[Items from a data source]

== Segment start ==

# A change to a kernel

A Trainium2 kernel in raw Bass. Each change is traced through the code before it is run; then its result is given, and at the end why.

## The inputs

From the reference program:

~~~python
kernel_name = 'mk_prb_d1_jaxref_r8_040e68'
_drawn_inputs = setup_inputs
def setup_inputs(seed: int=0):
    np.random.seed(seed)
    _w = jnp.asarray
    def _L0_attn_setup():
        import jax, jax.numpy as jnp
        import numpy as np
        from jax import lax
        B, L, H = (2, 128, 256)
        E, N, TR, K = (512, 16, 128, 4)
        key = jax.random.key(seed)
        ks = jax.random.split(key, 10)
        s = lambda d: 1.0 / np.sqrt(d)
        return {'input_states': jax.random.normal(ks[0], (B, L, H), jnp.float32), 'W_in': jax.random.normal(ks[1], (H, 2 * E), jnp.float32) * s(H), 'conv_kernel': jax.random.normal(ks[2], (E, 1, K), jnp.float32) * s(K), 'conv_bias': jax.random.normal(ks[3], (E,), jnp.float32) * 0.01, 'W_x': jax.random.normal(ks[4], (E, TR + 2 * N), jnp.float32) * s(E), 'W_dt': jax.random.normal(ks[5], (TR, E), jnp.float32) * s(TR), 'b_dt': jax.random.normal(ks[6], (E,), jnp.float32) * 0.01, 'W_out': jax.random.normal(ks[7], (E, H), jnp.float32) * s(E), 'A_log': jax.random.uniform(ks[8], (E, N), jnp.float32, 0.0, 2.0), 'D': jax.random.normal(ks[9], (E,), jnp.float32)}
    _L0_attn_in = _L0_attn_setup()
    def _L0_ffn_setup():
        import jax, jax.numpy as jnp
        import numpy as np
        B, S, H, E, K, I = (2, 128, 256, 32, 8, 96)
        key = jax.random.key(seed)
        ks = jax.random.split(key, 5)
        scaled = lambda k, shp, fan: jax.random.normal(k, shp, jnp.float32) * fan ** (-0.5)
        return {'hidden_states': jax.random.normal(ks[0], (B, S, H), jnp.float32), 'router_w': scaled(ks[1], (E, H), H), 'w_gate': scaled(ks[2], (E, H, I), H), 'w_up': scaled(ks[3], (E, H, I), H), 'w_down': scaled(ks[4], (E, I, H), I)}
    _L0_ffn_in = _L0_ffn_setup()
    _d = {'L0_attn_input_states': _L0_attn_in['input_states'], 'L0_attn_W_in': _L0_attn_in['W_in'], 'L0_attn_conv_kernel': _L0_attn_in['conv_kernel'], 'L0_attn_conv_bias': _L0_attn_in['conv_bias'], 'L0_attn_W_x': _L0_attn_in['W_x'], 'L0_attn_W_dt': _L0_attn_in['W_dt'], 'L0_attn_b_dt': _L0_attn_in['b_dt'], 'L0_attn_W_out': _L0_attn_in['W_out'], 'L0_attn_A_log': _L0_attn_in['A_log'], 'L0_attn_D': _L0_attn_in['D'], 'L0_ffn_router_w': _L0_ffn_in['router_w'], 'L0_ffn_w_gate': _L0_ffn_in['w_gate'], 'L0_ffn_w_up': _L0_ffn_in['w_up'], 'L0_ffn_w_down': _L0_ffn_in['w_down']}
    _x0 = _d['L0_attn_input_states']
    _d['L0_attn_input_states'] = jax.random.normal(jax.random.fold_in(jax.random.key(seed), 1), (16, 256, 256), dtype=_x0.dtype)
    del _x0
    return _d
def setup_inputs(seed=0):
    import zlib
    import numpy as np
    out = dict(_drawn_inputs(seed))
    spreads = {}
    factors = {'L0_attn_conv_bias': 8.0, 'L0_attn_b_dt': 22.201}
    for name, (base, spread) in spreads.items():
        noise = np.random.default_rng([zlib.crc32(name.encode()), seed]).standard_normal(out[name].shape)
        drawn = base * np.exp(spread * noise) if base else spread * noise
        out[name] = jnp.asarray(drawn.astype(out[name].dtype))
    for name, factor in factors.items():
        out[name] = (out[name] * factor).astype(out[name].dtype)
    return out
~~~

== Segment end ==

TASK ITEM:
Nothing but lines that contain "dtype" should appear in the answer. Copy each from the records.

RESULT:
    _d['L0_attn_input_states'] = jax.random.normal(jax.random.fold_in(jax.random.key(seed), 1), (16, 256, 256), dtype=_x0.dtype)
        out[name] = jnp.asarray(drawn.astype(out[name].dtype))
        out[name] = (out[name] * factor).astype(out[name].dtype)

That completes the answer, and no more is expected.